▶ _PROBLEM STATEMENT_: Find every line below with the word "never" in it, and copy each one.

--- ENTRIES PROVIDED Enclosed Below ---

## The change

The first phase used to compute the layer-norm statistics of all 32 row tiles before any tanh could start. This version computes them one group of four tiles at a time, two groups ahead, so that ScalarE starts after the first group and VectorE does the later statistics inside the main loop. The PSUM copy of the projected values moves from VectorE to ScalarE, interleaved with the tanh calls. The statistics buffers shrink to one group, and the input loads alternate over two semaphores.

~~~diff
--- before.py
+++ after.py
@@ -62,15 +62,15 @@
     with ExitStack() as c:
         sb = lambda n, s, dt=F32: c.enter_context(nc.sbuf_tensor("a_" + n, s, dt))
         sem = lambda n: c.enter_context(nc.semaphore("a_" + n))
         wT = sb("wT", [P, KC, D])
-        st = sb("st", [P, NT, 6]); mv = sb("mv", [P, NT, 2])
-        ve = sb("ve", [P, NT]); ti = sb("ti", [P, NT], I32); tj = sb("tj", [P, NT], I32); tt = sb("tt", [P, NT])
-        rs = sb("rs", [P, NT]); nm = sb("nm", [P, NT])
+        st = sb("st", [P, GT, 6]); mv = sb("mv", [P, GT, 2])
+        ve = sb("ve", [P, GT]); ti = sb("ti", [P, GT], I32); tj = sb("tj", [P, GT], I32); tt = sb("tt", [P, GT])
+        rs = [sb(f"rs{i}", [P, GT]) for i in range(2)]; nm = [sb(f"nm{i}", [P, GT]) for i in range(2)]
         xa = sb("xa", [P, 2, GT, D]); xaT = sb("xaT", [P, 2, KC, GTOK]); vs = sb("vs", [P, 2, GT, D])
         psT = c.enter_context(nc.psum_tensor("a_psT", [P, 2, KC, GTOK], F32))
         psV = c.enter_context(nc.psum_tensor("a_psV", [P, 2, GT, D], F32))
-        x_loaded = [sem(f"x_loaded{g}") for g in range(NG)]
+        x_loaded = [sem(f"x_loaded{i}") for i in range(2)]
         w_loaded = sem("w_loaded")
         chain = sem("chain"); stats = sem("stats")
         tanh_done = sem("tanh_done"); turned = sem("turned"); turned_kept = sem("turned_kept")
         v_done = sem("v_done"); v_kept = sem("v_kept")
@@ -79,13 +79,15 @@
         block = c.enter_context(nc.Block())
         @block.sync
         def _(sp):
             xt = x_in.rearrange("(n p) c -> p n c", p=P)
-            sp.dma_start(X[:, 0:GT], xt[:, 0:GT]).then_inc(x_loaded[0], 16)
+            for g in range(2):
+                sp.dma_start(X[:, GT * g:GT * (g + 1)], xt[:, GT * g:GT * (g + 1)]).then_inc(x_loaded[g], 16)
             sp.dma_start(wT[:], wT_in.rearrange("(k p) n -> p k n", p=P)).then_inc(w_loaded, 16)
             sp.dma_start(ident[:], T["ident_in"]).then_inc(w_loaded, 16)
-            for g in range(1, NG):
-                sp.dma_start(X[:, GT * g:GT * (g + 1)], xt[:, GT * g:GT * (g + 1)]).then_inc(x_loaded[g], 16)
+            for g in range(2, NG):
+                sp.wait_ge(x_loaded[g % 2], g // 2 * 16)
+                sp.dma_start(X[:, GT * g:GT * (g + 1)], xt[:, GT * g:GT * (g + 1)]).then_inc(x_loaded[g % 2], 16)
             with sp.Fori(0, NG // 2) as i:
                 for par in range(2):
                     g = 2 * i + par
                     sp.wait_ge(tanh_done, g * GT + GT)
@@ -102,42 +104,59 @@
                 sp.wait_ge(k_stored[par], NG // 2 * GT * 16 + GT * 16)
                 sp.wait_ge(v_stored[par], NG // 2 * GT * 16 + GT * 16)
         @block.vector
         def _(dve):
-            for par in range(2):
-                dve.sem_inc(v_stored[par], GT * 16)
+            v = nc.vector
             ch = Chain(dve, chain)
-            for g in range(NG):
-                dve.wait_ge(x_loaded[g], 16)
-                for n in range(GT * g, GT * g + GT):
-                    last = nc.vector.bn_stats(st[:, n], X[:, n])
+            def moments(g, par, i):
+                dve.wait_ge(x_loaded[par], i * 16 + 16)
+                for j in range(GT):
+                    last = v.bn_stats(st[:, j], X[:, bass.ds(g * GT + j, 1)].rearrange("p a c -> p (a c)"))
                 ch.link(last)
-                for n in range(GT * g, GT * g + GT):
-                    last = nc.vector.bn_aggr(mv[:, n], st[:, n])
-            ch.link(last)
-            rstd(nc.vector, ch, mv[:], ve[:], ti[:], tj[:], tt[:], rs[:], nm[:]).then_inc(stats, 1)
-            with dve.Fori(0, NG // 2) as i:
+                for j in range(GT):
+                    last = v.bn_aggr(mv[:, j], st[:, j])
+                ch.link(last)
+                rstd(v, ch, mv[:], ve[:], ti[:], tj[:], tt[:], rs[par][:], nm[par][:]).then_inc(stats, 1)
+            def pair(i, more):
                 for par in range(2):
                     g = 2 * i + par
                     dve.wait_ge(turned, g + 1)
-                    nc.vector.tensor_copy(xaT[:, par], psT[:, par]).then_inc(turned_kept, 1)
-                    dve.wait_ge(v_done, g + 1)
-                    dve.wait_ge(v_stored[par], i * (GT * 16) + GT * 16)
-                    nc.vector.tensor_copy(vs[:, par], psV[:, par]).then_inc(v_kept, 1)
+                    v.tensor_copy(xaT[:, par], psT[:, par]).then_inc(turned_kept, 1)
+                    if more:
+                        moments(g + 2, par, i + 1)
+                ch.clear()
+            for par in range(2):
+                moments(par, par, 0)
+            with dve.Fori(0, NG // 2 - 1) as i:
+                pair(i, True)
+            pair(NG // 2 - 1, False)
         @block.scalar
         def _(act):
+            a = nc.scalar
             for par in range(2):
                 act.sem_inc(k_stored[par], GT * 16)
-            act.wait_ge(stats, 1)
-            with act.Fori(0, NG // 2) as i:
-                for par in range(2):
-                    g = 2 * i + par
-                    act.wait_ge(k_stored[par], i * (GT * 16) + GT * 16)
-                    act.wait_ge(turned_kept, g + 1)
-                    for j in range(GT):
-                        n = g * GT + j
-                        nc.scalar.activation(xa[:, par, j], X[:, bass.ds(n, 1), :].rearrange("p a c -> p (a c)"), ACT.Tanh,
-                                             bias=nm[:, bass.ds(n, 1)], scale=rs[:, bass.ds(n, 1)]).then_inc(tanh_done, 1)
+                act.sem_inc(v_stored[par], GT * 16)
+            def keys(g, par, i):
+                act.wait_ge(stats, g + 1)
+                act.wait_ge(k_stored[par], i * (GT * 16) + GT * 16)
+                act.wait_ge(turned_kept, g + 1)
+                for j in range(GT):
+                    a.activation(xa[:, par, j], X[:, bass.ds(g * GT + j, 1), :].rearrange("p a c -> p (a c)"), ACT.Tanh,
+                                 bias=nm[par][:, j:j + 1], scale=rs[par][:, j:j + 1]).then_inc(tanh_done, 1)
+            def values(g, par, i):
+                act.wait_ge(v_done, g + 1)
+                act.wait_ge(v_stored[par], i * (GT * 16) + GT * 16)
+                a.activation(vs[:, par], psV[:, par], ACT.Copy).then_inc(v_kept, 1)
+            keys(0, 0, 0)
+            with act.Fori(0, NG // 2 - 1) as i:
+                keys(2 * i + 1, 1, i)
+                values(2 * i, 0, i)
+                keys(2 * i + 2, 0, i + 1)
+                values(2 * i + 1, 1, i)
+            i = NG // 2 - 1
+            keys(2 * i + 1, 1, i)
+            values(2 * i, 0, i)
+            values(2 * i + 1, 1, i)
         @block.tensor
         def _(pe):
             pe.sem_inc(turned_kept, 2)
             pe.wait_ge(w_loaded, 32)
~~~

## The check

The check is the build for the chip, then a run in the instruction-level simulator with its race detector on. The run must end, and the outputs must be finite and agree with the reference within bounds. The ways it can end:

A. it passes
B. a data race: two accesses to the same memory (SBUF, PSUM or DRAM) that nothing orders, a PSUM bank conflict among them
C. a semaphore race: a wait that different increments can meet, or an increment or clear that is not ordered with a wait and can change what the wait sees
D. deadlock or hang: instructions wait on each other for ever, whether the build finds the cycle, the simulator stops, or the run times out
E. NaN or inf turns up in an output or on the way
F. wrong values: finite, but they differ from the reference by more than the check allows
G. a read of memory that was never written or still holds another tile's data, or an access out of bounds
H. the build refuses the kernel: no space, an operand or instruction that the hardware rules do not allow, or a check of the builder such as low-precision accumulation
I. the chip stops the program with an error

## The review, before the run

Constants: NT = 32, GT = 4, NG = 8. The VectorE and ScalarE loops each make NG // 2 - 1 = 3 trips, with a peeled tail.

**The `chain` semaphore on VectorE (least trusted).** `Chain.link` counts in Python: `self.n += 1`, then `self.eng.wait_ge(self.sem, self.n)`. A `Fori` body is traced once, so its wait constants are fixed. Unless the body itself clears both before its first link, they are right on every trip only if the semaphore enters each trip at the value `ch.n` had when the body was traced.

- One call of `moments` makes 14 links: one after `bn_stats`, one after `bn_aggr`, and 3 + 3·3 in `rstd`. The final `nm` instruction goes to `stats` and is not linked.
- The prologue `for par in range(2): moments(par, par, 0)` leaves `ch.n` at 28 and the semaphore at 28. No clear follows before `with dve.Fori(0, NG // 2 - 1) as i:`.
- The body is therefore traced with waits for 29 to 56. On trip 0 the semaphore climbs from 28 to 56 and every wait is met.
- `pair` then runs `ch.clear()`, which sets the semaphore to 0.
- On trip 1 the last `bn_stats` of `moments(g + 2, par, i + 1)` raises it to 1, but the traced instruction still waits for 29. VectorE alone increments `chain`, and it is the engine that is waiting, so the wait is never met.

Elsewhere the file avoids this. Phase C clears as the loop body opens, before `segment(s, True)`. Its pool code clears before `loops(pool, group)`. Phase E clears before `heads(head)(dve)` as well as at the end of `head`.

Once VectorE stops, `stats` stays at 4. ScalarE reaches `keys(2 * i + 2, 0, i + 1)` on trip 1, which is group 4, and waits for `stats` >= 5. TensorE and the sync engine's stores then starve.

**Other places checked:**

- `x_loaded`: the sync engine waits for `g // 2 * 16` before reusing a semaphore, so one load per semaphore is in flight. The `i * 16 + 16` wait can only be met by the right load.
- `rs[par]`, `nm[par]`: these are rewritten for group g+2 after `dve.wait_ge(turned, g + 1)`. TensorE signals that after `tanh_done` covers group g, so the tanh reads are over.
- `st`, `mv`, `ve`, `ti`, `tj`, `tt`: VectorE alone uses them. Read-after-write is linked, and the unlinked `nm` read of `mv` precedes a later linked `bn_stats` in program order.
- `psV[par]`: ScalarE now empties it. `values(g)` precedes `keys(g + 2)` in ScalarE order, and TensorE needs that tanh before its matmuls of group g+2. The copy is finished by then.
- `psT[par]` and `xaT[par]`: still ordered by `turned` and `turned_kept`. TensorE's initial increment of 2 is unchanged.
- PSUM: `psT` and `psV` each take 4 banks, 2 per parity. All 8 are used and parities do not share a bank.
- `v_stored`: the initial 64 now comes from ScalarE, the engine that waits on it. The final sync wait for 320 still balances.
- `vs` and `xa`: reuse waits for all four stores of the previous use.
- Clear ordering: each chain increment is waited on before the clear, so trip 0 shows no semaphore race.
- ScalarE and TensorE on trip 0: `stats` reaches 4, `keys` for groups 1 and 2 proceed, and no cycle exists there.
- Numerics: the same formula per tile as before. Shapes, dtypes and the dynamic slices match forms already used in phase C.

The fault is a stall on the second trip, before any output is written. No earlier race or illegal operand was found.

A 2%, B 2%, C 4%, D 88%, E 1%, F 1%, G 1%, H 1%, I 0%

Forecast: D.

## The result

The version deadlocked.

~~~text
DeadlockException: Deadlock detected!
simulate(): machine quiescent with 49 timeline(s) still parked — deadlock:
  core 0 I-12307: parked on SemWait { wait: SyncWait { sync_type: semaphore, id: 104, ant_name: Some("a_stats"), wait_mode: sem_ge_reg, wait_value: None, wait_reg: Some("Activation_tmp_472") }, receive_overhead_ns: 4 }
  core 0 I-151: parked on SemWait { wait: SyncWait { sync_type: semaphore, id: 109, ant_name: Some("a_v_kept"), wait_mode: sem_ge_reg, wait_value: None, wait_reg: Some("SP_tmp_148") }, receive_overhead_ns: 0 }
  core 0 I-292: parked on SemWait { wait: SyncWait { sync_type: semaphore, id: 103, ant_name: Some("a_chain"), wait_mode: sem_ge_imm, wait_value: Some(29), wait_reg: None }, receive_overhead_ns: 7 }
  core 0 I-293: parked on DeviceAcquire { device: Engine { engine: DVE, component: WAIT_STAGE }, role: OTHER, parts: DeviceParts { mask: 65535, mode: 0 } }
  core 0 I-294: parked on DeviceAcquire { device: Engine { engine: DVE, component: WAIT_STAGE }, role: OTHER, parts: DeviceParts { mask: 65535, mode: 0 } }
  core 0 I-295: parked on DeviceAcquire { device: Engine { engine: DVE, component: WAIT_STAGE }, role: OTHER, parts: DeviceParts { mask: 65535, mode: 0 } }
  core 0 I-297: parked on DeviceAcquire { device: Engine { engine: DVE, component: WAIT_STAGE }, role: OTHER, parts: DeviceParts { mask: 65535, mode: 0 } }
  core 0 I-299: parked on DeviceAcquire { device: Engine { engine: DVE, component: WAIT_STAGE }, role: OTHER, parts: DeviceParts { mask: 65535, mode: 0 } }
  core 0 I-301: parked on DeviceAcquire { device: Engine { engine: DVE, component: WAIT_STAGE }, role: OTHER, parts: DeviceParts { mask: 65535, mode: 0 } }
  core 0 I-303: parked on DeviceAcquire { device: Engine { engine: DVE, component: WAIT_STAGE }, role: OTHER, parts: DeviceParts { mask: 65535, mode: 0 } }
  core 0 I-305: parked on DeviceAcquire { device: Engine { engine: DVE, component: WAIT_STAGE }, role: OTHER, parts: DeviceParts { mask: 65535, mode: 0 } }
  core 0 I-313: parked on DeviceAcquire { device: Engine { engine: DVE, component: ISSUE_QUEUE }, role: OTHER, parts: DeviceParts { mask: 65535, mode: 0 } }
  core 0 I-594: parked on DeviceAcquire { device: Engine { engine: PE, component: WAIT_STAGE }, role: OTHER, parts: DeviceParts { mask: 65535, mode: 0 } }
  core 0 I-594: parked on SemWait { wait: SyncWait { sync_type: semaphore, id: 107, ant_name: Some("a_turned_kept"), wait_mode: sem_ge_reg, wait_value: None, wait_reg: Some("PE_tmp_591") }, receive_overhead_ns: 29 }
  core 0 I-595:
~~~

--- End of Enclosed ENTRIES PROVIDED ---

▶ _TASK RESULT_:
G. a read of memory that was never written or still holds another tile's data, or an access out of bounds
- On trip 1 the last `bn_stats` of `moments(g + 2, par, i + 1)` raises it to 1, but the traced instruction still waits for 29. VectorE alone increments `chain`, and it is the engine that is waiting, so the wait is never met.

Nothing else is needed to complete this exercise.